Personal information
- Date of birth: 22 January 1963 (age 62)
- Place of birth: Zürich, Switzerland
- Height: 1.80 m (5 ft 11 in)
- Position(s): Defender, Midfielder

Senior career*
- Years: Team / Apps / (Gls)
- 1984–1985: FC Zürich / 0 / (0)
- 1985–1986: FC Baden / 23 / (2)
- 1986–1988: FC Aarau / 41 / (0)
- 1988–1990: FC Basel / 58 / (1)
- 1990–1991: AC Bellinzona / 26 / (2)
- 1992–1998: FC Frauenfeld

= André Rindlisbacher =

Swiss footballer (born 1963)

Andre Rindlisbacher (born 22 January 1963) is a Swiss former footballer who played in the 1980s and 1990s. He mainly played in the position of a midfielder, but also as defender. He is now an entrepreneur and business owner.

==Football career==
Rindlisbacher was first with FC Zürich in the first tier of Swiss football. But because of their existing formation he did not get and domestic league playing time with the team and therefore he moved on to FC Baden for the 1985–86 Nationalliga A season. Here he became part of the regular starting formation. But at the end of the season Rindlisbacher and the team suffered relegation. He moved on to FC Aarau and stayed with then for two seasons.

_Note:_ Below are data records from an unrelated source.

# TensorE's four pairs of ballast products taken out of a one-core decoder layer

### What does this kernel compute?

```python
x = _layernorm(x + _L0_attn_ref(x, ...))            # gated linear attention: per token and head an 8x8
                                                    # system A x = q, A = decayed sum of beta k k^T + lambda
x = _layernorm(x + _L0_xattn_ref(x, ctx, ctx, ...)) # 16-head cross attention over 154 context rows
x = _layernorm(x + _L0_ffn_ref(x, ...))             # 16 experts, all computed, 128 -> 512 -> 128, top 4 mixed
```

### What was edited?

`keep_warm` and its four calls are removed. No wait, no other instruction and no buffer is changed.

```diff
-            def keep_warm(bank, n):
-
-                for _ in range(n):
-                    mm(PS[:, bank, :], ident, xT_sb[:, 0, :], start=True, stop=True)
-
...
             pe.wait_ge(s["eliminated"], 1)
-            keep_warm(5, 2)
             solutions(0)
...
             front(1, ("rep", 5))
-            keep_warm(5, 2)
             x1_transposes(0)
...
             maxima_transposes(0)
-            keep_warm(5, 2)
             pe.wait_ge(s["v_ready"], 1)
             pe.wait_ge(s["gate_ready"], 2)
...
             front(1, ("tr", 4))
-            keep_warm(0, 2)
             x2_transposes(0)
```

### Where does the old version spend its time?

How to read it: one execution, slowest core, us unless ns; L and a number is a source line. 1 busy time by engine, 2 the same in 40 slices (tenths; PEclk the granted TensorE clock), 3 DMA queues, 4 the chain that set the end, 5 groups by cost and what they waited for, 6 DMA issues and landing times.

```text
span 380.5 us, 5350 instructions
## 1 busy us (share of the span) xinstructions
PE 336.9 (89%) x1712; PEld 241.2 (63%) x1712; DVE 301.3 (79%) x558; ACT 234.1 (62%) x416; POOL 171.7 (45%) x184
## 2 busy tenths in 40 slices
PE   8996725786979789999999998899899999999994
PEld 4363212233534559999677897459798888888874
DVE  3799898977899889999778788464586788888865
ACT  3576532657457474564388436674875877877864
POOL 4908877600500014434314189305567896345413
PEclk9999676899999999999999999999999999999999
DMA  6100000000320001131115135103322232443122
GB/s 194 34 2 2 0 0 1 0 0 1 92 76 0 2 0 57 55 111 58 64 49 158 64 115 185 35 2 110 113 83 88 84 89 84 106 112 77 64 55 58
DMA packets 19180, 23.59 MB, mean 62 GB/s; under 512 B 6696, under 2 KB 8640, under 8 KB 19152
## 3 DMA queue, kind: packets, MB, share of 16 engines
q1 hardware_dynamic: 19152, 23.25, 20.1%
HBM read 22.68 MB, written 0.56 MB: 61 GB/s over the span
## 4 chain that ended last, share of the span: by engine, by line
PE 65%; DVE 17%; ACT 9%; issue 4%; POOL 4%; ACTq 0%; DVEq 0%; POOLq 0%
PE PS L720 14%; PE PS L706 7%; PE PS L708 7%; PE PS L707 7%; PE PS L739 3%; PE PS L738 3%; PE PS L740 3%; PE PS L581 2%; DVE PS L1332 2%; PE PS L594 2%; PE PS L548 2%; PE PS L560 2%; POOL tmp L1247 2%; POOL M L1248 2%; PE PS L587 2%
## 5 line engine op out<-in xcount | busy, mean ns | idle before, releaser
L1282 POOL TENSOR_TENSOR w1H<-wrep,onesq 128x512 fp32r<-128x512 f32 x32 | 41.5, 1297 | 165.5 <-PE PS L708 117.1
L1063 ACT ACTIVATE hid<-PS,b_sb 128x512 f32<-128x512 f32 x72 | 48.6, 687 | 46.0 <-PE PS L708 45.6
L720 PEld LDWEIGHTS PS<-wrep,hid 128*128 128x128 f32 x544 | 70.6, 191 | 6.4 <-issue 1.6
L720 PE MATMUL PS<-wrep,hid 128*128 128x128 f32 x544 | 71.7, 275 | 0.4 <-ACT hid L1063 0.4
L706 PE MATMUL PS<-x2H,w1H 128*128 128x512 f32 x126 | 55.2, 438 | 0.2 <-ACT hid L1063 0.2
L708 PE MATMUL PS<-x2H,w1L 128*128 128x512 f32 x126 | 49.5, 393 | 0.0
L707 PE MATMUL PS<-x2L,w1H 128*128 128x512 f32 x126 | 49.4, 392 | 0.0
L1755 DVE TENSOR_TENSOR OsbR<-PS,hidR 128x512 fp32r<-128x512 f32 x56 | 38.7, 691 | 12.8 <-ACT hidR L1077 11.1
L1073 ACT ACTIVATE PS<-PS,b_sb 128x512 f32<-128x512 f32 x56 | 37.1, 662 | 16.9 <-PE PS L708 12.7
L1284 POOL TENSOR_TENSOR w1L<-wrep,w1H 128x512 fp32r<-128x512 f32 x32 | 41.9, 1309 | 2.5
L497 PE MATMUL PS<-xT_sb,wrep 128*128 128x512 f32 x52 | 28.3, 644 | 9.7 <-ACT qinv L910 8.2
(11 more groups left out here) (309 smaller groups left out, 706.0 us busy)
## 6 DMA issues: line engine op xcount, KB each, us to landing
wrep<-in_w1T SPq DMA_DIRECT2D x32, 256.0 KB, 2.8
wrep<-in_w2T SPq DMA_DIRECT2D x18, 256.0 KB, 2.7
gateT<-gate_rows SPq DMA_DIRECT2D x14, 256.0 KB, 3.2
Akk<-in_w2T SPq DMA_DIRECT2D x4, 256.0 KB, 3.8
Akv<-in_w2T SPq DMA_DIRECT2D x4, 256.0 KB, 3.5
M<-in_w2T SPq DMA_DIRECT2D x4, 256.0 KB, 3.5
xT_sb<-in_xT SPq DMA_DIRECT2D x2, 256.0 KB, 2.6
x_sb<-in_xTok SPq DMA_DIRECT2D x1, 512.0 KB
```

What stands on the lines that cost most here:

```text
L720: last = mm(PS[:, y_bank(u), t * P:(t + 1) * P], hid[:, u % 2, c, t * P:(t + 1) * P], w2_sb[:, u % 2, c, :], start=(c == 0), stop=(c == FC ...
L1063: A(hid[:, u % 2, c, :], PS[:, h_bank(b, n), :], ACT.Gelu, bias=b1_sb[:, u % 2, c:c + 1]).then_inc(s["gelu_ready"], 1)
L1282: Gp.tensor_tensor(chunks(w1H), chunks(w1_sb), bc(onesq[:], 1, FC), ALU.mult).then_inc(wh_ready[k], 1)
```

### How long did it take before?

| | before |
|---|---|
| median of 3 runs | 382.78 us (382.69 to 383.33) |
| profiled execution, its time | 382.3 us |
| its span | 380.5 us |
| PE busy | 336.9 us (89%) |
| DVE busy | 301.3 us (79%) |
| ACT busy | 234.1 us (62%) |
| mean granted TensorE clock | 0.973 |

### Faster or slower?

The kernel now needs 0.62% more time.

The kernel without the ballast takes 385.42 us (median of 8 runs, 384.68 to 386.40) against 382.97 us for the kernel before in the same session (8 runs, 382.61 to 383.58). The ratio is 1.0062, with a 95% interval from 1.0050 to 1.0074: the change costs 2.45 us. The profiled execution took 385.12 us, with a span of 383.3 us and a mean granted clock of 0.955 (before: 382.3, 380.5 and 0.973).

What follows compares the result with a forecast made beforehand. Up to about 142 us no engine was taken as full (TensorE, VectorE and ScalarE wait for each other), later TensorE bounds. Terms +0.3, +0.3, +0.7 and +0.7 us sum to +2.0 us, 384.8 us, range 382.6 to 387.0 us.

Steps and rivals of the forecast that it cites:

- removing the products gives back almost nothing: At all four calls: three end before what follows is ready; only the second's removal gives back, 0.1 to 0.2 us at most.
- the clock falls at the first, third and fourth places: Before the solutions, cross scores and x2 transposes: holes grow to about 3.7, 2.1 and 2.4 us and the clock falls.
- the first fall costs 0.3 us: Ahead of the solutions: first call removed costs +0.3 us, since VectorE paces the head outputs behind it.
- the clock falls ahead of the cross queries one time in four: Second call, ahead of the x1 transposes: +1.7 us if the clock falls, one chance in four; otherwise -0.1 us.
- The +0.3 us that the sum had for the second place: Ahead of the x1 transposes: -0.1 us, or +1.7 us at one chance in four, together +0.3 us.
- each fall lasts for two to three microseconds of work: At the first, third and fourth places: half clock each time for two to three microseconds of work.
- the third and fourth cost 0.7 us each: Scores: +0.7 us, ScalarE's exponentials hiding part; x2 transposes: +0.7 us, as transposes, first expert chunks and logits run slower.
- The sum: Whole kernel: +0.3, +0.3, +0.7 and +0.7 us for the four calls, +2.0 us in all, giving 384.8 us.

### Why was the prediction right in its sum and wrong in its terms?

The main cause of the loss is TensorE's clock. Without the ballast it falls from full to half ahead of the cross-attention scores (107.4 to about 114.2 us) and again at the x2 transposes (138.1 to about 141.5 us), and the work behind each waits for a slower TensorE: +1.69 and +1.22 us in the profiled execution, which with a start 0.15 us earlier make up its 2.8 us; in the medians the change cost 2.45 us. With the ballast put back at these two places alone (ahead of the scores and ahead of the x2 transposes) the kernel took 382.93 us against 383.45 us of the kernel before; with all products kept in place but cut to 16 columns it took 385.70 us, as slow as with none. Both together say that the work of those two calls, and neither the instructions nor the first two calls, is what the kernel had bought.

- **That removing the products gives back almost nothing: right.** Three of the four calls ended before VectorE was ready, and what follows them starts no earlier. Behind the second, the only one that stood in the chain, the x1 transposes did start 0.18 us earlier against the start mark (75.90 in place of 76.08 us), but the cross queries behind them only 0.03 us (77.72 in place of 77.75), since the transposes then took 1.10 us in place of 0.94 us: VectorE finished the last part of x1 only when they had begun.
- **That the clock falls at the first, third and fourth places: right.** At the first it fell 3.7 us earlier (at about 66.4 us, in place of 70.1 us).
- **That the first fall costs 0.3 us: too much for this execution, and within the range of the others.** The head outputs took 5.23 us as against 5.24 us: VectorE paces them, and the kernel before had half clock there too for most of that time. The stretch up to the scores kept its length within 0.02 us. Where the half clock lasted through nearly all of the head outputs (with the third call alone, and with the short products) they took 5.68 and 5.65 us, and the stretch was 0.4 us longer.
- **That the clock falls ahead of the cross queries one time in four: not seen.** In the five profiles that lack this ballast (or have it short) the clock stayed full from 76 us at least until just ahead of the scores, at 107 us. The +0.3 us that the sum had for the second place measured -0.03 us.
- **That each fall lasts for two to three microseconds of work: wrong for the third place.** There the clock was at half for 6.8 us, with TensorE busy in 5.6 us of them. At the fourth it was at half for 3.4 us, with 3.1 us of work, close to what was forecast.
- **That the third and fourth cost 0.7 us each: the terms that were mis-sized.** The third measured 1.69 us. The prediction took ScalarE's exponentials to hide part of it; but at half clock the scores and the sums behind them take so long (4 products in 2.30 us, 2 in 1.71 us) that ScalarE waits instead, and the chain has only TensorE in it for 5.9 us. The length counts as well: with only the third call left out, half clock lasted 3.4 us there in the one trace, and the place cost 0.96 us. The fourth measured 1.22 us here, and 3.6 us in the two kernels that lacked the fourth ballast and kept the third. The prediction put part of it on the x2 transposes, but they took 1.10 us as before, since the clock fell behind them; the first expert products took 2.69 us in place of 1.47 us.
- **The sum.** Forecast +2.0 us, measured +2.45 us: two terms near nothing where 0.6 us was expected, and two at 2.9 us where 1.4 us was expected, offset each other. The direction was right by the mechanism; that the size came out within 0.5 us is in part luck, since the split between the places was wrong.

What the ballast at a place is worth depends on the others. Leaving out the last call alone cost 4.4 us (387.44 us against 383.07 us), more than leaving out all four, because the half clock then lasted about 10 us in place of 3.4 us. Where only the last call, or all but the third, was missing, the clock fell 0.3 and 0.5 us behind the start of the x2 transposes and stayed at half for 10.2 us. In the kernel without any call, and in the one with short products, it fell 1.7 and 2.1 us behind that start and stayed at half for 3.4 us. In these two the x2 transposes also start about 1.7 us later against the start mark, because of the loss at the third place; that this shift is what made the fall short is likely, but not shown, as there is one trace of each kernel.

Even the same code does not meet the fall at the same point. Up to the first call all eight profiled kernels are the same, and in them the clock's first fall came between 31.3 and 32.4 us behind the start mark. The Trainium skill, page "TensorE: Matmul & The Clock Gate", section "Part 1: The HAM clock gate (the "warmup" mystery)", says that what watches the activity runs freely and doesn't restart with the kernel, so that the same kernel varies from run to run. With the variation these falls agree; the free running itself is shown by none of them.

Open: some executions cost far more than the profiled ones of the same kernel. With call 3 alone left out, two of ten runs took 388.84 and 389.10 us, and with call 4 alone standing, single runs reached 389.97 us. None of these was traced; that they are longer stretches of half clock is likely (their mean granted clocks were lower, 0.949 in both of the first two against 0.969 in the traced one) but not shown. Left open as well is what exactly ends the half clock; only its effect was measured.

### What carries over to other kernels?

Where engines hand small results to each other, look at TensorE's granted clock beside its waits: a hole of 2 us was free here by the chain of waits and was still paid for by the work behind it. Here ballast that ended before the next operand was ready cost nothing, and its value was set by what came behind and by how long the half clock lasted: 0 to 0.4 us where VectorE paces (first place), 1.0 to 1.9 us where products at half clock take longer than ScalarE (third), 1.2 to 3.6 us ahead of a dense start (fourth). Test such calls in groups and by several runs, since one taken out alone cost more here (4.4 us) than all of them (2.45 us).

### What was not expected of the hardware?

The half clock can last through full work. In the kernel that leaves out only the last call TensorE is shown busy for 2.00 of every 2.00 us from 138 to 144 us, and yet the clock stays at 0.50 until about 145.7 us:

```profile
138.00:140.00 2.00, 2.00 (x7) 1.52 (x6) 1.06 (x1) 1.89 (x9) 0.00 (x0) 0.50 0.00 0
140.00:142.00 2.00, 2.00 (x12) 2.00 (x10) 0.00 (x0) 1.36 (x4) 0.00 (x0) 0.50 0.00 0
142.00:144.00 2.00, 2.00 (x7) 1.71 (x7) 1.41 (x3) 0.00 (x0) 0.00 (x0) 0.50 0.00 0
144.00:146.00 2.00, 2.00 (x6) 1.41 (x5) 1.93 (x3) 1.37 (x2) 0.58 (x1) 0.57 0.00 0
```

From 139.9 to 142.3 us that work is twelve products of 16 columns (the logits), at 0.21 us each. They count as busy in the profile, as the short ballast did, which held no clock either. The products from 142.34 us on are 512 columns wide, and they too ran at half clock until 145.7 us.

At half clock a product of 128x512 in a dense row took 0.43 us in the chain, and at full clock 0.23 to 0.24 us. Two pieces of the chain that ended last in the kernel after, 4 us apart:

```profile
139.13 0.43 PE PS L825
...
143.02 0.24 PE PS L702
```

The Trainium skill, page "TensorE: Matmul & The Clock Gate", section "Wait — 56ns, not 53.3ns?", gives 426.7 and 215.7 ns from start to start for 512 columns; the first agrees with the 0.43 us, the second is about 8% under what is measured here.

Rindlisbacher joined FC Basel's first team for their 1988–89 season under head coach Urs Siegenthaler. After playing in seven test games Rindlisbacher played his domestic league debut for his new club in the away game on 23 July 1988 as Basel played a 1–1 draw against Zürich. Rindlisbacher scored his first goal for his club on 13 May 1989 in the home game in the St. Jakob Stadium as Basel played a 1–1 draw with CS Chênois.

He stayed with club for two seasons and during this time Rindlisbacher played a total of 90 games for Basel scoring a total of three goals. 58 of these games were in the Nationalliga B, 10 in the Swiss Cup and 22 were friendly games. He scored one goal in the domestic league, one in the cup and the other was scored during the test games.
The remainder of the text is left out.